Terrorisme, Libye, commerce parallèle... voici quelques uns des fléaux de l'économie tunisienne. Au lendemain des attaques de Tunis qui ont visé le tourisme, secteur clé du pays, L'Express s'est entretenu avec Wided Bouchamaoui, patronne des patrons tunisiens.
24 heures après les attaques au musée du Bardo à Tunis, le pays se mobilise. Les autorités font preuve de fermeté pour montrer que la vie continue, et le milieu des affaires n'échappe pas à la règle. Wided Bouchamaoui, présidente de l'Utica, seule organisation patronale du pays (150 000 entreprises adhérentes) se projette sur les défis de la jeune démocratie tunisienne.
Entretien avec l'une des femmes les plus influentes du continent.
Quelle est la situation au lendemain de l'attaque du musée Bardo à Tunis?
Wided Bouchamaoui: La vie reprend, on est là, au travail. Mais je pense qu'il faut se poser la question du pourquoi ces terroristes ont touché la culture et le tourisme, deux secteurs qui font vivre beaucoup de gens ici. Nous sommes une exception dans le printemps arabe, la seule vraie démocratie.
Alors oui, c'est un coup dur porté à l'économie tunisienne mais nous resterons toujours forts. Nous avons besoin d'être solidaires, que l'on oublie nos divergences. Mais nous avons aussi besoin de la solidarité internationale pour que réussisse cette démocratie. Il faut que les touristes et les investisseurs reviennent.
Parce qu'ils ont déserté le pays?
Non, mais il est important qu'ils ne partent pas. Nous avons sur notre territoire 3 300 entreprises étrangères. Un petit nombre a quitté le pays, essentiellement pour des raisons économiques. Mais la majorité continue d'investir et croit dans la situation géographique du pays, ainsi que dans sa main d'oeuvre qualifiée. Depuis la Révolution, nous n'avons pas senti un véritable fléchissement des investissements. Nous avons un gouvernement stable, pour cinq ans, et des réformes sont en cours sur le plan économique.
On craint beaucoup pour le tourisme, un des piliers de l'économie tunisienne. Quels autres secteurs peuvent être impactés avec ces attaques?

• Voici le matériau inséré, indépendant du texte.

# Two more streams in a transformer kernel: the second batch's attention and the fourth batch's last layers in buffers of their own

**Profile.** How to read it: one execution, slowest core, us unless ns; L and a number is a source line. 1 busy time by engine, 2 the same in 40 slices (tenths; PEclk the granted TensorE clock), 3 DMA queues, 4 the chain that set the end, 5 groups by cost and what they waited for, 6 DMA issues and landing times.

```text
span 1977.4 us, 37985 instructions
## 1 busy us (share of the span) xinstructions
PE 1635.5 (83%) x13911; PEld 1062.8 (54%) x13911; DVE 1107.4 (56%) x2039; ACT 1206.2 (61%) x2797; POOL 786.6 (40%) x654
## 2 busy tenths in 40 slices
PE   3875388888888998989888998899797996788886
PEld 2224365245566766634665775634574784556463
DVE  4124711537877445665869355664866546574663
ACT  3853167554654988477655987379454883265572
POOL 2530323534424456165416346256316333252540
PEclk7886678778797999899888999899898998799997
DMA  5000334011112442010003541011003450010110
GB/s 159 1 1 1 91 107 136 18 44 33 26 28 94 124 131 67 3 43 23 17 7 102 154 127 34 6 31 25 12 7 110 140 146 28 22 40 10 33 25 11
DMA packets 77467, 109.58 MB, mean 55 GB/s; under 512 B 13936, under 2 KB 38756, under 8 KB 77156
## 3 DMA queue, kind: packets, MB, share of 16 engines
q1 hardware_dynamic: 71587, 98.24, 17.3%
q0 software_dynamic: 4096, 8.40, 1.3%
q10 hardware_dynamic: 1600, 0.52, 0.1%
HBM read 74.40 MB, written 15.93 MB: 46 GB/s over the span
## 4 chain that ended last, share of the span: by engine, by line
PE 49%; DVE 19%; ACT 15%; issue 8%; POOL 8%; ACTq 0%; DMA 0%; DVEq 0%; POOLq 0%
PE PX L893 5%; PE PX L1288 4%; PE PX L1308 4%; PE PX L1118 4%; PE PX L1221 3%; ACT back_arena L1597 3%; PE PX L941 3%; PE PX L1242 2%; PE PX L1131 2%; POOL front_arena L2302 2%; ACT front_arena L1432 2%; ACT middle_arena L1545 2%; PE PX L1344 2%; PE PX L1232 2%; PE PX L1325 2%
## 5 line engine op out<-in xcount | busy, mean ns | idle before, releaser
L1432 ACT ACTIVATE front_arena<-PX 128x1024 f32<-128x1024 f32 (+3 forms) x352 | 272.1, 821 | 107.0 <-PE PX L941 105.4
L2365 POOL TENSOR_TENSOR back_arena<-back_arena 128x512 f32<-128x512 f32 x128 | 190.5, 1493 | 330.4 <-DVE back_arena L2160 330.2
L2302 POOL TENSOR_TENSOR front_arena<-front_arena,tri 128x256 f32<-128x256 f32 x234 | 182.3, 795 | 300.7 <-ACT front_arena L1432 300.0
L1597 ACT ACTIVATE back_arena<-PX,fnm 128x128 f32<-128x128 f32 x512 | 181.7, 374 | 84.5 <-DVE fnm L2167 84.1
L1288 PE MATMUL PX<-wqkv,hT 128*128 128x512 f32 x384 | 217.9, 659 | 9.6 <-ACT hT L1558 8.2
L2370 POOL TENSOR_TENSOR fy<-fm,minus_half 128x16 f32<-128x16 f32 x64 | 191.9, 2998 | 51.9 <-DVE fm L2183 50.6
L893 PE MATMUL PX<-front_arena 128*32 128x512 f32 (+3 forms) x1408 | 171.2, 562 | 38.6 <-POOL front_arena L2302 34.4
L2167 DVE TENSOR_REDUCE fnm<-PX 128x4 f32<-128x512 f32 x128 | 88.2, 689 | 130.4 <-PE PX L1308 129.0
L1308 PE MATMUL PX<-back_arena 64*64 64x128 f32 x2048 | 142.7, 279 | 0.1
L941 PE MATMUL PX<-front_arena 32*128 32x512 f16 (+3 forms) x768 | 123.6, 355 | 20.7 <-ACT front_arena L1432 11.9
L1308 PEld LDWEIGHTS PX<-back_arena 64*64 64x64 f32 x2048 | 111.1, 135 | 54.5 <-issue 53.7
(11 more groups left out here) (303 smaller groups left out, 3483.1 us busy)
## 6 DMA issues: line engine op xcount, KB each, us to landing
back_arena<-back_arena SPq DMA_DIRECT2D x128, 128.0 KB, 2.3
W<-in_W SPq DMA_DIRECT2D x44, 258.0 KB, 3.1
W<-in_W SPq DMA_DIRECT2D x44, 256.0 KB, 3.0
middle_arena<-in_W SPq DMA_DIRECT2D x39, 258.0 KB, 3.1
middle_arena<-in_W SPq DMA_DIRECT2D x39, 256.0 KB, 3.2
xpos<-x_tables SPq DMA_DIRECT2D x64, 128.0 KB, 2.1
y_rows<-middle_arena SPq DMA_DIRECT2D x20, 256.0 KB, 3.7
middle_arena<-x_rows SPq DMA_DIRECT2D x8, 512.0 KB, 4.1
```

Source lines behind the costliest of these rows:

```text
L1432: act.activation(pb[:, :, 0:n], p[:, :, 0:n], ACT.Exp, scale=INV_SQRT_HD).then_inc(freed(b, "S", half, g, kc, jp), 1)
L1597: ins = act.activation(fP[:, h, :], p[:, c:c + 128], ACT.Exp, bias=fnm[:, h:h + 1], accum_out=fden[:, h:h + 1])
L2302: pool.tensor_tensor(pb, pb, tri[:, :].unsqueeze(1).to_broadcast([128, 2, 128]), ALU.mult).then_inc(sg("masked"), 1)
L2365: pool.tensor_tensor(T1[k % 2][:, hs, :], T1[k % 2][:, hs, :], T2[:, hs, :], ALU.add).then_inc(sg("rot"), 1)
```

Derrière le tourisme, il y a d'autres secteurs qui risquent de souffrir. A commencer par l'artisanat qui fait vivre 400 000 personnes (soit autant que le tourisme, ndlr). Et justement, le client ''number one'' de l'artisanat, c'est le touriste. Ce secteur est très important car il fait travailler des gens dans leurs régions et pas que dans la capitale. L'artisanat, c'est vraiment le premier secteur de l'économie tunisienne.
Quels sont les difficultés de cette économie?
Depuis la Révolution, jusqu'ici, nous avons une meilleure transparence mais il reste des failles, comme la qualité de nos services ou la productivité. Il nous faut prendre conscience que l'on doit améliorer ces points.
A côté de la baisse du pouvoir d'achat, notre fléau c'est l'essor du commerce parallèle. Nous avons besoin d'une autorité forte de l'Etat. Cette économie parallèle, c'est 50% des échanges commerciaux, c'est énorme. De plus, il est impératif de trouver une solution sur ce qui se passe en Libye. La communauté internationale n'en fait pas assez. Nous n'avons pas de moyens pour lutter contre la contrebande, pour surveiller nos frontières. Nous voulons du concret.
Quelle est la situation au sein des entreprises?
Il faut moins de tension sociale. C'est le moment ou jamais de ne pas alourdir la facture, de ne pas être trop exigeant sur les revendications, même si certaines sont réelles et nécessaires. Il faut patienter un peu, ne pas couper l'élan économique.
Où se situe l'avenir de l'économie tunisienne, vers l'Europe ou vers l'Afrique?
Le marché traditionnel, c'est l'Europe et on va essayer de le conserver malgré la crise. Pour nous, c'est un acquis important, mais il ne faut pas rester les bras croisés. On oublie parfois que nous sommes africains et que l'on peut devenir un hub des échanges entre l'Europe et l'Afrique. Nous voulons être des partenaires, une passerelle entre les deux continents. Pour le tourisme d'affaires bien sûr, mais aussi pour la santé qui est un enjeu important. Ça bouge en Afrique. Les Turcs et les Chinois investissent beaucoup, chacun prend sa part, pourquoi pas nous?